_Task item_
Both the line with "A chip would" and the line with "The trace in hindsight. Steps" in the records below must appear in the output, along with every line between them, exactly and with nothing added.

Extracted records
════

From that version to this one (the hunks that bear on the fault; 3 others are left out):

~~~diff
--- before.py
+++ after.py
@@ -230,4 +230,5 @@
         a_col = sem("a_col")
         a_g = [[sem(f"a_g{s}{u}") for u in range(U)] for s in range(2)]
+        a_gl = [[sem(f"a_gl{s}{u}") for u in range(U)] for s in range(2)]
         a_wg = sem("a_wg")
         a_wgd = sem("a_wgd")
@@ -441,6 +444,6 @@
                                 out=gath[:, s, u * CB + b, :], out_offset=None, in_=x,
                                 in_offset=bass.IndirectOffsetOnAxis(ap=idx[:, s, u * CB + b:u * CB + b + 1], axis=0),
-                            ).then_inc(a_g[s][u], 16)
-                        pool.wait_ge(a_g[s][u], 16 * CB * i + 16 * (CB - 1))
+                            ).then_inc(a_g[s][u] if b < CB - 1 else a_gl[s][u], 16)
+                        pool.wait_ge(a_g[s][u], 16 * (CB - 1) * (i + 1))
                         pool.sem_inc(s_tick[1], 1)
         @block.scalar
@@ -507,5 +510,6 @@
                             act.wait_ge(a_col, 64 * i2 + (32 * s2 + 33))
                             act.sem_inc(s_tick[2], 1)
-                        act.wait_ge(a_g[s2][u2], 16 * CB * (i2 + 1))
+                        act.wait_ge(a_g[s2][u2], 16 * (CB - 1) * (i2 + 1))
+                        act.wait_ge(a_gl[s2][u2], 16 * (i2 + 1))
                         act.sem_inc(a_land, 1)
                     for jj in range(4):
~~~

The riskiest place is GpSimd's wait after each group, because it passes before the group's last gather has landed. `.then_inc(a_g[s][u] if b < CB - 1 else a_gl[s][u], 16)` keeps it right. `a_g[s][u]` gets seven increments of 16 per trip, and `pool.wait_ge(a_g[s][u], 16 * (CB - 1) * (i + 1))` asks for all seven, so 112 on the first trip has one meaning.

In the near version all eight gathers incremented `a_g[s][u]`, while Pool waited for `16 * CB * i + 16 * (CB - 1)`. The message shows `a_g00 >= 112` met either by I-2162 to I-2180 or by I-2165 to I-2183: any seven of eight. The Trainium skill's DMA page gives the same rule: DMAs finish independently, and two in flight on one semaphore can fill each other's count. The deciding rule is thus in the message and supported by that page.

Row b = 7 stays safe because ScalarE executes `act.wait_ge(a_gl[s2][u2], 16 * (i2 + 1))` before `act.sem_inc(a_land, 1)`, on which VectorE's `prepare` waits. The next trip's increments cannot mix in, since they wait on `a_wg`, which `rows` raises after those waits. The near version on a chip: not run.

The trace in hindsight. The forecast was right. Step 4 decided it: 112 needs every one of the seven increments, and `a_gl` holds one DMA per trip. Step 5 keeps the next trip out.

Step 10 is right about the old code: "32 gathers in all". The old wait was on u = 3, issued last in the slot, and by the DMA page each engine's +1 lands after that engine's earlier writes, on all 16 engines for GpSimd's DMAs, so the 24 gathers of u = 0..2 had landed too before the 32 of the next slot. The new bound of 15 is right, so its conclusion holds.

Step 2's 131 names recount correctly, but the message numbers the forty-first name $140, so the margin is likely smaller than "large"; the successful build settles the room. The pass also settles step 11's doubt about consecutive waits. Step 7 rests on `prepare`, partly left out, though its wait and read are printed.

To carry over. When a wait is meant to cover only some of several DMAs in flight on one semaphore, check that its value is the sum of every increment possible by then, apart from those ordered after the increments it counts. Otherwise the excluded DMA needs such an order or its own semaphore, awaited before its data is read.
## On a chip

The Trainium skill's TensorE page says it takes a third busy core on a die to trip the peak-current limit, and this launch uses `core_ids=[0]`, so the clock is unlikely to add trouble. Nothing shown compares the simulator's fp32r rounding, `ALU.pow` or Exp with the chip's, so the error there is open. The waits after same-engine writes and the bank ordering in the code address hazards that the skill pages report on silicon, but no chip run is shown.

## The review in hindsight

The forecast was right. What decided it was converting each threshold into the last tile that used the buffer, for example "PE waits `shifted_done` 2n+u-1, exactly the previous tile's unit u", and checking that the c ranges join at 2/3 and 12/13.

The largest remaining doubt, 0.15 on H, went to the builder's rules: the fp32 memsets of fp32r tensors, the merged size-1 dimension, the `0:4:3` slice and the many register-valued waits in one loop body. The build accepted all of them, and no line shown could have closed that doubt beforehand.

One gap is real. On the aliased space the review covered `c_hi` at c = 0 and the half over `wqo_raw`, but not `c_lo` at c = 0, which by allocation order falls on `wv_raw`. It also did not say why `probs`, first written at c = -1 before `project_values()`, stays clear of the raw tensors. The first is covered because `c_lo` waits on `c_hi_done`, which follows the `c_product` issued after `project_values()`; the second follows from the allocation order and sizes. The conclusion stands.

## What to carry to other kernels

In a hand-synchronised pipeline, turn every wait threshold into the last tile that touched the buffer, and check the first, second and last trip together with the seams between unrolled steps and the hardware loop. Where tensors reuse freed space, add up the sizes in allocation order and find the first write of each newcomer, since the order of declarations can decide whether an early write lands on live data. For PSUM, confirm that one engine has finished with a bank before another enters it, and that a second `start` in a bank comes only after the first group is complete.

════

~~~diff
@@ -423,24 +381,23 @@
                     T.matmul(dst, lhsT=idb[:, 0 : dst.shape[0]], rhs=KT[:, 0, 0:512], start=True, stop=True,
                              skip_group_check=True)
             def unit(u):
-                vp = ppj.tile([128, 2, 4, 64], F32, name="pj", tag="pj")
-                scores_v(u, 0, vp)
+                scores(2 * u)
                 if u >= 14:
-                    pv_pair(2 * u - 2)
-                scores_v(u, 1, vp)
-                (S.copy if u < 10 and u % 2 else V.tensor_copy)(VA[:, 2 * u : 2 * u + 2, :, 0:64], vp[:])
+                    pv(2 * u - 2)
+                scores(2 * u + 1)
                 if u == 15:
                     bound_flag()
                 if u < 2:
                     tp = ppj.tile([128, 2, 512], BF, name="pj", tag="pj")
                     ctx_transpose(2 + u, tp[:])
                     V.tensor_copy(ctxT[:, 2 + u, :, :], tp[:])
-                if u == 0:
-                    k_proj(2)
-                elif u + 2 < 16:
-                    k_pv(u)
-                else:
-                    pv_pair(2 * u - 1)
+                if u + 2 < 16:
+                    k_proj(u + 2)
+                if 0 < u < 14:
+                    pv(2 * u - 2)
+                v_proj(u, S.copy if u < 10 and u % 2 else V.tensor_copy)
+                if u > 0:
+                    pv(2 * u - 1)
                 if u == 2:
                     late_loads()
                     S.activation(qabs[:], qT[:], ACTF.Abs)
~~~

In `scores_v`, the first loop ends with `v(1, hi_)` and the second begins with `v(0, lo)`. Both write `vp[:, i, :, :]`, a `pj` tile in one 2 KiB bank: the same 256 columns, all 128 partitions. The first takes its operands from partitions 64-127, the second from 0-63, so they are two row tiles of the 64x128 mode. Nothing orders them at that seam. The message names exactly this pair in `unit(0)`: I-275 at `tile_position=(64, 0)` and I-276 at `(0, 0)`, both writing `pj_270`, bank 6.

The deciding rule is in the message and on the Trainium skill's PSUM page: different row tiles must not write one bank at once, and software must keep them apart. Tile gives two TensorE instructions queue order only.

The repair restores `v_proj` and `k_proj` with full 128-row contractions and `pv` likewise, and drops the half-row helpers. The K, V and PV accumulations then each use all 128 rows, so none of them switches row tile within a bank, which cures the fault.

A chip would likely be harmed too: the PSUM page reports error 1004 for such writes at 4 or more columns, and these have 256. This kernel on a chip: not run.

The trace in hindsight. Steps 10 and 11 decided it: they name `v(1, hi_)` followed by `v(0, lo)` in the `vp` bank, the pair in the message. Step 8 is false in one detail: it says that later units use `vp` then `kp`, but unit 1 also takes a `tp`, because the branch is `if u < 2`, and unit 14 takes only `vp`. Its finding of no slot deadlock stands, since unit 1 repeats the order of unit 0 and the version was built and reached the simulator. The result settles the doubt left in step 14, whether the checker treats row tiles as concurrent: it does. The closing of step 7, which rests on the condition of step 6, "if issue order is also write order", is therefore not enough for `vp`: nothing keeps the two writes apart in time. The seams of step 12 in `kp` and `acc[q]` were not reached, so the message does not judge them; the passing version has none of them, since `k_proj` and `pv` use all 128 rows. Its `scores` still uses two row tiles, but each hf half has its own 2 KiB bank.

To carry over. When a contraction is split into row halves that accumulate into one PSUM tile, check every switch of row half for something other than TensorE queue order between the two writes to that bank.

════

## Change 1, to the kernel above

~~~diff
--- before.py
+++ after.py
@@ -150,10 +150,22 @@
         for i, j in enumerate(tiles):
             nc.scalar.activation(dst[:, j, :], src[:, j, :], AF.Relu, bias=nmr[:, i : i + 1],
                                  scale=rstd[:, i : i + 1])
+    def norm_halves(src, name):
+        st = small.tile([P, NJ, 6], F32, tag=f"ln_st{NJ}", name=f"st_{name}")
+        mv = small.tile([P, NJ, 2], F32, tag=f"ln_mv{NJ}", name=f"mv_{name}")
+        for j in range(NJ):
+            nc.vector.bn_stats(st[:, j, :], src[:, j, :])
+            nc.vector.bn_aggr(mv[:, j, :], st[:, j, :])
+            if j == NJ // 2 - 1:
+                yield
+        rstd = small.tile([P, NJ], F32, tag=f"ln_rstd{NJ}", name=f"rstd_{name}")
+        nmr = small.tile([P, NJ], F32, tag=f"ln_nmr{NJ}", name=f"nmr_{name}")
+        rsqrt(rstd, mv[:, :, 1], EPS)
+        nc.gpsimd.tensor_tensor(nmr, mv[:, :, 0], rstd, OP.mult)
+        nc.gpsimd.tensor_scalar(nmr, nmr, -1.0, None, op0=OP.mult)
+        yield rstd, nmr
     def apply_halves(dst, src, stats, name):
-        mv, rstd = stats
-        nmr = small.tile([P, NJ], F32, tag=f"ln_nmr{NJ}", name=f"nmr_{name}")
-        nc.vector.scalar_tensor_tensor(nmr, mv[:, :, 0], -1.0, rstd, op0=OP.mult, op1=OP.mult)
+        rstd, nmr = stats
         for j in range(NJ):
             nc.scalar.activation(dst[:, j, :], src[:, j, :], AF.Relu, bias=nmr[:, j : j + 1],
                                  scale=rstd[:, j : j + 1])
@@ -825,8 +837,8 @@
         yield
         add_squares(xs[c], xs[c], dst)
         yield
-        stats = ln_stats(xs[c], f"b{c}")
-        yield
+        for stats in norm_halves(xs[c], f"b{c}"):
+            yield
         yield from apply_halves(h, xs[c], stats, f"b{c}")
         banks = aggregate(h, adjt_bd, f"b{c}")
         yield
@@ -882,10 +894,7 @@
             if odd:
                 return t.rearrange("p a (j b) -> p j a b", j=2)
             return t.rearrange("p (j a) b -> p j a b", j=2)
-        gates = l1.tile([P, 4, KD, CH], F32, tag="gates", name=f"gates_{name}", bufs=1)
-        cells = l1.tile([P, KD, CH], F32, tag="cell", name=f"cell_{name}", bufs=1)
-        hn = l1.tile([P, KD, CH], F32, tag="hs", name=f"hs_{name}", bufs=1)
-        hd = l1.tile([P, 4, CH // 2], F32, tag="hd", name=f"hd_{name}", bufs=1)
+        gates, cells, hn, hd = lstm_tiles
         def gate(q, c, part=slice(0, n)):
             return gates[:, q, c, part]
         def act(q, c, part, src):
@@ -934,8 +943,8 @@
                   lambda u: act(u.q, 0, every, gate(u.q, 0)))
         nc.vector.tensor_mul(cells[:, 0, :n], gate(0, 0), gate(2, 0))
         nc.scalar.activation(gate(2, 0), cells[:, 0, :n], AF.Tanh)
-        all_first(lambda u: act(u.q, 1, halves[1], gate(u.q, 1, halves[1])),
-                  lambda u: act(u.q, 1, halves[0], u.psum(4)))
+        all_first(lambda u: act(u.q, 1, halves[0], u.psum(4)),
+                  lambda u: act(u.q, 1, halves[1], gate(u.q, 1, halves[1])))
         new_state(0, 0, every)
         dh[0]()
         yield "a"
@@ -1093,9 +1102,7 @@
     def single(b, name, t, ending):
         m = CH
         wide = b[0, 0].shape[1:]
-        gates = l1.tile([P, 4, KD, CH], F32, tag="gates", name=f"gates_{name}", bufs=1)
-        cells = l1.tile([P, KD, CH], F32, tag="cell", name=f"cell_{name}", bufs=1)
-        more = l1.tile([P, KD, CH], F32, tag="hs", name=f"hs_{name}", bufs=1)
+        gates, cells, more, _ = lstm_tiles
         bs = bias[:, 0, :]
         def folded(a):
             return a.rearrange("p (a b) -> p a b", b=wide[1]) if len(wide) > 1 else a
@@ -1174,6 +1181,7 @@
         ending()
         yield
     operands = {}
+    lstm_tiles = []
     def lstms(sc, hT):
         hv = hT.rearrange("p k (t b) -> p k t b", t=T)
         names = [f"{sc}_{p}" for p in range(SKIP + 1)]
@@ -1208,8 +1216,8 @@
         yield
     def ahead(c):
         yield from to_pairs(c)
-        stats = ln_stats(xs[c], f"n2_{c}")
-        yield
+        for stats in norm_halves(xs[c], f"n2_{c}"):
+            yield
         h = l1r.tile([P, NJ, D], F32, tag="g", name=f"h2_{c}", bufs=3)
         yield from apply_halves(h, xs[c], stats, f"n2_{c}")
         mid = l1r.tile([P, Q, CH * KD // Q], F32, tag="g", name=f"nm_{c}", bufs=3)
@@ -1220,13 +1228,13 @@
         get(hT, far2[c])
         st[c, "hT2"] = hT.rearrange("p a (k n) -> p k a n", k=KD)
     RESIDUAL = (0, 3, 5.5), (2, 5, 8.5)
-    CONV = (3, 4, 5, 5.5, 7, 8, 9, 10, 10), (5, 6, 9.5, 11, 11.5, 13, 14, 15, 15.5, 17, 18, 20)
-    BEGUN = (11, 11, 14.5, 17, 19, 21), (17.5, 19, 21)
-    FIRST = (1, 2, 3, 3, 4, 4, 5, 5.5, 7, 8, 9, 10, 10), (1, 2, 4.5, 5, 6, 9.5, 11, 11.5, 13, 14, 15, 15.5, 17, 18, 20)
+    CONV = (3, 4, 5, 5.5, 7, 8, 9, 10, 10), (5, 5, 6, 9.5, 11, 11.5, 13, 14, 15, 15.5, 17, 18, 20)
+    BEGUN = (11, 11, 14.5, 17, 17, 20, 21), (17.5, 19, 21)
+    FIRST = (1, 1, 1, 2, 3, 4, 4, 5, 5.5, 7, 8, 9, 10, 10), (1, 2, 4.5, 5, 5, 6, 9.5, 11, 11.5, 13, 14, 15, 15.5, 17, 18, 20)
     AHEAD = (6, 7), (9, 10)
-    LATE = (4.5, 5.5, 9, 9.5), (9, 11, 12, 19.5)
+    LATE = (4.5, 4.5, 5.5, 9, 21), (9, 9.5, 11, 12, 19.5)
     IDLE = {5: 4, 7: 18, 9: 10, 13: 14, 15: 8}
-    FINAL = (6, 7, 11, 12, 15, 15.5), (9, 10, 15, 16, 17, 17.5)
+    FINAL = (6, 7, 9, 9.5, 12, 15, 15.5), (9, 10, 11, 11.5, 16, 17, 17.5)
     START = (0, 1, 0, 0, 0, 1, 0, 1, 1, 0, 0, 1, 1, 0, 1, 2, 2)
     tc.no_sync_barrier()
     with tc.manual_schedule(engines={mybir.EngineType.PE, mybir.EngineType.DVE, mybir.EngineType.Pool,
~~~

════

_Expected answer_
A chip would likely be harmed too: the PSUM page reports error 1004 for such writes at 4 or more columns, and these have 256. This kernel on a chip: not run.

The trace in hindsight. Steps 10 and 11 decided it: they name `v(1, hi_)` followed by `v(0, lo)` in the `vp` bank, the pair in the message. Step 8 is false in one detail: it says that later units use `vp` then `kp`, but unit 1 also takes a `tp`, because the branch is `if u < 2`, and unit 14 takes only `vp`. Its finding of no slot deadlock stands, since unit 1 repeats the order of unit 0 and the version was built and reached the simulator. The result settles the doubt left in step 14, whether the checker treats row tiles as concurrent: it does. The closing of step 7, which rests on the condition of step 6, "if issue order is also write order", is therefore not enough for `vp`: nothing keeps the two writes apart in time. The seams of step 12 in `kp` and `acc[q]` were not reached, so the message does not judge them; the passing version has none of them, since `k_proj` and `pv` use all 128 rows. Its `scores` still uses two row tiles, but each hf half has its own 2 KiB bank.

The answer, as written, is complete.